Groomsmen here, for a wedding this weekend. A friend from high school is getting married. He called to ask me about my itinerary. Told him I was coming up Thursday for the bachelor party, Friday is the rehearsal and dinner, and Saturday is the wedding. Felt kinda silly telling him his own wedding schedule. He then asks when my date is coming up? Basically, he is refusing to pay for the wedding cake company to deliver the cake two hours away from where he ordered it. So he asked if “my GF would be cool picking up the cake?” He’s never met my GF, didn’t remember her name, and just wants her to take responsibility for a pretty important piece of the wedding. So now my GF (who is awesome) is stopping on the way from the airport to pick up the wedding cake, the day of the wedding mind you, in her little rental car to save the couple the delivery fee. Methinks there might have been a better solution of getting the cake from a bakery closer to the venue.
My mom was a seamstress, and when my cousin was getting married, his fiancee asked my mother to make her dress.
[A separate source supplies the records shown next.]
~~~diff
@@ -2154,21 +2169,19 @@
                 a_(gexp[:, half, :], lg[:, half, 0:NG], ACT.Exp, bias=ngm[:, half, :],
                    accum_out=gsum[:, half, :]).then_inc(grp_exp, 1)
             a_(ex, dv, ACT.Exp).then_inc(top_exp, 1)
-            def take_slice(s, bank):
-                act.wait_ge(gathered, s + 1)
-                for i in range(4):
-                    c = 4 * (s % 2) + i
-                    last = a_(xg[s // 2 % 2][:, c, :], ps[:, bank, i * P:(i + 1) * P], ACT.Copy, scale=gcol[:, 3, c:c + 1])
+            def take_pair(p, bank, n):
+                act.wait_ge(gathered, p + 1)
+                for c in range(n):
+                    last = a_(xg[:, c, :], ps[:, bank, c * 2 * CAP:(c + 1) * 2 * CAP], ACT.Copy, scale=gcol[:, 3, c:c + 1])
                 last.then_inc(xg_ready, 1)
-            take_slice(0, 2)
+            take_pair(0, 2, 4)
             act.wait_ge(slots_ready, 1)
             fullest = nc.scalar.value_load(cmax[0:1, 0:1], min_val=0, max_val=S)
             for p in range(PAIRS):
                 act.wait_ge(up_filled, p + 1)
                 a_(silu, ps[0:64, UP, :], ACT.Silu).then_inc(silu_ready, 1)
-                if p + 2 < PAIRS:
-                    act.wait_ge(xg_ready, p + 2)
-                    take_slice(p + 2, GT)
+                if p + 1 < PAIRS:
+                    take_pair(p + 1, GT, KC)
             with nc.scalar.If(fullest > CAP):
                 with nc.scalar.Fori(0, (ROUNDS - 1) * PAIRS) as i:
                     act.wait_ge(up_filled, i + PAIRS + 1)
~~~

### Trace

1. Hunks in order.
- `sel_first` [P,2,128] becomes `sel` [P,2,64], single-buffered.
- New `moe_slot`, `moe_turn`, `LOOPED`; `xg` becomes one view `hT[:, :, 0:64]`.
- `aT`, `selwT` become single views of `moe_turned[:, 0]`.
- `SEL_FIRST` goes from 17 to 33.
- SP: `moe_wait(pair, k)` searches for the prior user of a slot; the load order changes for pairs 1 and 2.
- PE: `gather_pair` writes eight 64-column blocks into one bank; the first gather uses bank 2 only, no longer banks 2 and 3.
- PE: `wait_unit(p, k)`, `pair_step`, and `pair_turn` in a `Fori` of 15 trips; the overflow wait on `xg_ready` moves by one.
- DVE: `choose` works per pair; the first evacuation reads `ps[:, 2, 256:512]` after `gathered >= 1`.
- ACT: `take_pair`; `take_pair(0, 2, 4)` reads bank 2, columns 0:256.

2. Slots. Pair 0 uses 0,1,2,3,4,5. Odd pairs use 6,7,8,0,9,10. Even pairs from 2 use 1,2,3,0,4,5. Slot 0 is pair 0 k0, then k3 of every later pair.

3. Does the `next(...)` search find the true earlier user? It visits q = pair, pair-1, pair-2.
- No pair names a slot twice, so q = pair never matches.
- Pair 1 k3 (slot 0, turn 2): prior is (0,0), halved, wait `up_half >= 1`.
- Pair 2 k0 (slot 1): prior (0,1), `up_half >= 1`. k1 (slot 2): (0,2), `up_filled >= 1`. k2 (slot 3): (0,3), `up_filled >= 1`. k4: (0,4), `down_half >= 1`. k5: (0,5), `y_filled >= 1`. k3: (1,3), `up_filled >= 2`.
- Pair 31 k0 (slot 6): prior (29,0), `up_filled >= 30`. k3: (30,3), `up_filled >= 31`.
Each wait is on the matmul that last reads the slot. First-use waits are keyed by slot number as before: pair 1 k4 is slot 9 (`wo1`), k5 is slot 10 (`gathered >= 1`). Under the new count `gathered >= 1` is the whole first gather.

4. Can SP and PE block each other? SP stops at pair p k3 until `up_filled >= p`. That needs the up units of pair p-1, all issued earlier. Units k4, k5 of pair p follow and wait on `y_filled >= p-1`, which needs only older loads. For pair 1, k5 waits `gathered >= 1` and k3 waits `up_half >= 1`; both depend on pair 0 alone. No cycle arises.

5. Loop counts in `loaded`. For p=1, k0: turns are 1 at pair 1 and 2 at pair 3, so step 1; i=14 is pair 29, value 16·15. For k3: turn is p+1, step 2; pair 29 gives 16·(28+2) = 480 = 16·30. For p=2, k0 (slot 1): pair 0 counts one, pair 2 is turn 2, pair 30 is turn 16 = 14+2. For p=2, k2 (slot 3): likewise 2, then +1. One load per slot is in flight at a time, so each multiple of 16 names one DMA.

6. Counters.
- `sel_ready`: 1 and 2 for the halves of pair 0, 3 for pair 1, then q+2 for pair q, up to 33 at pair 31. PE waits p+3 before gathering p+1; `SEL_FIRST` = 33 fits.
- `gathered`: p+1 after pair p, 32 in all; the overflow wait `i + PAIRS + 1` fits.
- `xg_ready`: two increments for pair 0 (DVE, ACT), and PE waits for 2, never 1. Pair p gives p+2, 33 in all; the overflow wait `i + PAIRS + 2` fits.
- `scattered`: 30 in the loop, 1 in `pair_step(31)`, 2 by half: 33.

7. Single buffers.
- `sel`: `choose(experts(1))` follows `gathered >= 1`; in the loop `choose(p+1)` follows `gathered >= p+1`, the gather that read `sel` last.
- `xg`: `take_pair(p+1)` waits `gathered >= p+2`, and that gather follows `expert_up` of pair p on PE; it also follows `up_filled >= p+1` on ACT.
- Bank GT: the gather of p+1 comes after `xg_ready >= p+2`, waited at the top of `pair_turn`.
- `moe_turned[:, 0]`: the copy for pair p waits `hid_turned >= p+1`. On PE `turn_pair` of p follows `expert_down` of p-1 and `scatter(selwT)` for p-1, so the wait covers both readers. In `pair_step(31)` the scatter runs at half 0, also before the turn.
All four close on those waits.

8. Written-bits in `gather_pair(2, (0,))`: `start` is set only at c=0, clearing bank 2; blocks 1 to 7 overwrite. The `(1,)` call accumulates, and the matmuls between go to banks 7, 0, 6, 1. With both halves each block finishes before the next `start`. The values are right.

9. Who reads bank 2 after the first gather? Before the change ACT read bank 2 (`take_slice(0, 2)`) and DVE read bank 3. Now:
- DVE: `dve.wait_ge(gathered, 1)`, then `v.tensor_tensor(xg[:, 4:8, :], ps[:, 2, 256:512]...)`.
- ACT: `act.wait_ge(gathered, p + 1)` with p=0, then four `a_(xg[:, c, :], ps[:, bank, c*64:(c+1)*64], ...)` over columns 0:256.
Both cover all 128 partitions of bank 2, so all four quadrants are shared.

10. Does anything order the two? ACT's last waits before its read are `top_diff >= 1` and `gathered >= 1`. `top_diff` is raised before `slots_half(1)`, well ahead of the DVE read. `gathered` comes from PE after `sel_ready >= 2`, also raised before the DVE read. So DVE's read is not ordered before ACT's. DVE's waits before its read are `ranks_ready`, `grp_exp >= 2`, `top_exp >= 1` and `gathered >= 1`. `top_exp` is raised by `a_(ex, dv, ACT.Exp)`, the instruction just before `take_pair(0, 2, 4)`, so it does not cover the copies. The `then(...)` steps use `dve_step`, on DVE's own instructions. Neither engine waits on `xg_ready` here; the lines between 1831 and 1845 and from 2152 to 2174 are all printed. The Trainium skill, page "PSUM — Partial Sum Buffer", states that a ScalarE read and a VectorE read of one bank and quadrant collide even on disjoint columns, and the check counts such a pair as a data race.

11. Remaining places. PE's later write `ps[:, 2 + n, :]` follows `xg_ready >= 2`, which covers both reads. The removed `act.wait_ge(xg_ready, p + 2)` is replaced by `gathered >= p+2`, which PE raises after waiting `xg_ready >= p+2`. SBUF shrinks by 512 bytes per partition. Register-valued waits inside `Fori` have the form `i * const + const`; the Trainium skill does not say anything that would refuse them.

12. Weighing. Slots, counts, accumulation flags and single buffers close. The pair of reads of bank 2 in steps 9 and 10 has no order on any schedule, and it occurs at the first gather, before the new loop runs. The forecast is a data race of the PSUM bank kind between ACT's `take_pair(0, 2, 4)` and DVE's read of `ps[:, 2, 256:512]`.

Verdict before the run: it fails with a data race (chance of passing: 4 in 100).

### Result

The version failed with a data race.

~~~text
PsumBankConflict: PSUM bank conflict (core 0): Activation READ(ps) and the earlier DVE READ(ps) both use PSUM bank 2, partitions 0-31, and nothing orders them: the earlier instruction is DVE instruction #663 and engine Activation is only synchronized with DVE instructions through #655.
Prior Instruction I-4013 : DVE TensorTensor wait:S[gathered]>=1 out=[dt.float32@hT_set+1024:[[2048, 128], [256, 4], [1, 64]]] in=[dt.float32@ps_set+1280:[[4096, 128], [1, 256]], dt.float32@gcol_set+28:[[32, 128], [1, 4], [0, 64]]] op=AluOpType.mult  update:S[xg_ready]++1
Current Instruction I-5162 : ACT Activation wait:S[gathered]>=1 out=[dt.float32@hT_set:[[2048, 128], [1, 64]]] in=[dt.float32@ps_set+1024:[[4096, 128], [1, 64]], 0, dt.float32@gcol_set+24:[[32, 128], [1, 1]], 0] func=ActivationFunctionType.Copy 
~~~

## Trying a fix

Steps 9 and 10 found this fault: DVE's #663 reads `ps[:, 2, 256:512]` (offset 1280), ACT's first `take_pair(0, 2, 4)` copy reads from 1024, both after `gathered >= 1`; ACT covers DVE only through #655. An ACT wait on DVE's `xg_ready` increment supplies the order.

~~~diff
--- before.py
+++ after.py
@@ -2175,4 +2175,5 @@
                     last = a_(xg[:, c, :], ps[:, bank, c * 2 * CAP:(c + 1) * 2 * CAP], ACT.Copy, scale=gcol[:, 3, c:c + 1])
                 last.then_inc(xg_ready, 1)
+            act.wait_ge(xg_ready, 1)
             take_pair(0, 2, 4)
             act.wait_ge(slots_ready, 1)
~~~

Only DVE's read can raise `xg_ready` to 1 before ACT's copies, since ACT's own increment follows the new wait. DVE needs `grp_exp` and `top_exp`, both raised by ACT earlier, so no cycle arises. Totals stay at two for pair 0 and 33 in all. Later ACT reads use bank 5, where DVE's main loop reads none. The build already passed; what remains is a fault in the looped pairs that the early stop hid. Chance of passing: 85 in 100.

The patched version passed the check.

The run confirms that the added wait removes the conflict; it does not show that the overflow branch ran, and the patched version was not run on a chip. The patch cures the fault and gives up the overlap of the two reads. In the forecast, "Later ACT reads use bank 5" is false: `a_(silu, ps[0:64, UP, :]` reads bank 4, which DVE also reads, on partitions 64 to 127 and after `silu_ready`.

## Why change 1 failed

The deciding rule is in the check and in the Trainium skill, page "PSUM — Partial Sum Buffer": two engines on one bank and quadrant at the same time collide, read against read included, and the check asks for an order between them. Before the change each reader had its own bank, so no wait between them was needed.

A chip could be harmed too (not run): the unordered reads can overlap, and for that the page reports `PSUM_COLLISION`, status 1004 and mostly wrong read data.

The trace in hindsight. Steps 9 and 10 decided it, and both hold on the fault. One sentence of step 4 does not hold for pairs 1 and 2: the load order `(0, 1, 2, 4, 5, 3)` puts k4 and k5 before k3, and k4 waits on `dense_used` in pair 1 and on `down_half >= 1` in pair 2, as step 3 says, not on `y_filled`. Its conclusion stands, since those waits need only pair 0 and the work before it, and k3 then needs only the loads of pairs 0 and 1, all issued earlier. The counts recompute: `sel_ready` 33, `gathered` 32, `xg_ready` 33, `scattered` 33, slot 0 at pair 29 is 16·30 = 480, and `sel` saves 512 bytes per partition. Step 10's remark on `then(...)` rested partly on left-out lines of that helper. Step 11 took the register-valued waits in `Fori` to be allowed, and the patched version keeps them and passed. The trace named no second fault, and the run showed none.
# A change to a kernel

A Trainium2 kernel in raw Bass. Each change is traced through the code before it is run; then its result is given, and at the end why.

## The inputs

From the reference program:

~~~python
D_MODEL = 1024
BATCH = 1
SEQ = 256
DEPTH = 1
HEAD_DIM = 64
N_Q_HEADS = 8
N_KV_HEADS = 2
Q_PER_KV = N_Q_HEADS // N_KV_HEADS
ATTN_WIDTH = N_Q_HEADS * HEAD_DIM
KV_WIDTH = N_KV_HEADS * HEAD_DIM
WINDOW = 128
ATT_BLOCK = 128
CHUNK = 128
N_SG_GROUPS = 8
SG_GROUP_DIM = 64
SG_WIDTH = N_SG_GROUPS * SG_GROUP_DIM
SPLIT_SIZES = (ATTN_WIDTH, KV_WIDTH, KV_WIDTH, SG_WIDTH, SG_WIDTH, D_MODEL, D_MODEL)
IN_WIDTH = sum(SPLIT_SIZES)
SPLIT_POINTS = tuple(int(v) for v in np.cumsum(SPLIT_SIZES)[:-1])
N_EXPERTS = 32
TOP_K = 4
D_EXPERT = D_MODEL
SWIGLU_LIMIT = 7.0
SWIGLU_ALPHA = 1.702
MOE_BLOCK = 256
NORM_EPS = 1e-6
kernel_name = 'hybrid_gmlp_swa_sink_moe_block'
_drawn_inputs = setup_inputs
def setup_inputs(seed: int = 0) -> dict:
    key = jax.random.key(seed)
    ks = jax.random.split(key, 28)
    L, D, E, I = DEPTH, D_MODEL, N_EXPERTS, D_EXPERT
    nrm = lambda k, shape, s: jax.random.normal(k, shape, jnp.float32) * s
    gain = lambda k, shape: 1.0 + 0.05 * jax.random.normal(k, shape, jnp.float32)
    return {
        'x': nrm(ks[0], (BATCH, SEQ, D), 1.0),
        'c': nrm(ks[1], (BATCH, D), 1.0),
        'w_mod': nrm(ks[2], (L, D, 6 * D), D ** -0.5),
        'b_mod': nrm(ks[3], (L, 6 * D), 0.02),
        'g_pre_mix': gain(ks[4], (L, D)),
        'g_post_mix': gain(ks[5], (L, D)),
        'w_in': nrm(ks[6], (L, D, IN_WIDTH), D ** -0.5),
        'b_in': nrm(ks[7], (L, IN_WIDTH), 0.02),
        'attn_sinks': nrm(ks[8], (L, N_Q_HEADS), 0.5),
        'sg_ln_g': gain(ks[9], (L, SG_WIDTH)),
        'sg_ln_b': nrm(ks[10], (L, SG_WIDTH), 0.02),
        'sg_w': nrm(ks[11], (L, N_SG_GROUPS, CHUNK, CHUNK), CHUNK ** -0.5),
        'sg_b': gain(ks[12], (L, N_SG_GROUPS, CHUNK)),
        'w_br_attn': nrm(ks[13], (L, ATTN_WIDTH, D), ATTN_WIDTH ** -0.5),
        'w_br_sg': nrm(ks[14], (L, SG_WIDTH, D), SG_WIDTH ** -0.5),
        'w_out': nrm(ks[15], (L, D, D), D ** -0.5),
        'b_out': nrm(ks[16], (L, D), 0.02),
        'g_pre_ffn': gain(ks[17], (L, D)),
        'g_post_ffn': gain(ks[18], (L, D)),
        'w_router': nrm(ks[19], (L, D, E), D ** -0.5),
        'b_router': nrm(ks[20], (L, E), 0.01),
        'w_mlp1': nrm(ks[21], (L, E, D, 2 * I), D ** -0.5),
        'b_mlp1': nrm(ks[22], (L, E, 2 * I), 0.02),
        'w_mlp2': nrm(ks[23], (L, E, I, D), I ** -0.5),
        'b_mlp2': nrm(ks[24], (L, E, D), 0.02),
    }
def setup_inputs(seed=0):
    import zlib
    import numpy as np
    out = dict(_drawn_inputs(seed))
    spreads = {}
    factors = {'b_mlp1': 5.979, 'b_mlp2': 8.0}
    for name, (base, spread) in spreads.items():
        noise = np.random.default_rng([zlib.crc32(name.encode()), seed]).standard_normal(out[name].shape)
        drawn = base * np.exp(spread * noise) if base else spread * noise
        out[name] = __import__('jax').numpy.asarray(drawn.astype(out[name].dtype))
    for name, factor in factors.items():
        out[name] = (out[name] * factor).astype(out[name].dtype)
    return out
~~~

The bride would never come for fittings, she just kept telling my mom she was a size 12, so just make a 12. My mom tried to explain that wedding dresses fit differently, but she kept getting told to just make a 12. So she does. The day of the wedding is the first time the bride has worn the dress, and it’s very tight. As she was walking down the aisle, the buttons on her dress started popping open and her bridesmaids were following behind her trying to close her dress.
I had a friend who was a bridesmaid and the bride gave them a WORKOUT routine printed on pink card stock. “Sweating for the Wedding” to the extreme. It had daily stuff to do, low-cal diet meal ideas, Etc. I was shocked but knew the bride and how vain she was so not totally. Until the bridesmaid told me later that they all found out the bride had not made generic exercise sheets but INDIVIDUAL ones. Each bridesmaid had specific workouts given to her based on what the bride thought they needed to work on. Never mind that the bride was not a trainer or worked in a gym. I told her she needed to nope the heck out of that wedding.
I had a work-related injury and was on crutches. Before this, I had agreed to push the bride’s mom in her wheelchair down the aisle. When I told the bride she needed to find someone else to do it she went full bridezilla for 2 days before the wedding. I caved. Pushed her mom down the aisle with one crutch while balancing on the other. The entire wedding party was just watching in shock. The bride was smiling though so I guess that’s all that matters?
I was the best man at a destination wedding. My plane got delayed for a day and I slept in the airport.
I showed up on the day of the wedding, totally stressed out and groggy from lack of sleep. The Groom then asked me to MC the wedding because he forgot to make arrangements. I had never met his wife or her family and I had about 30min to memorize everyone’s names.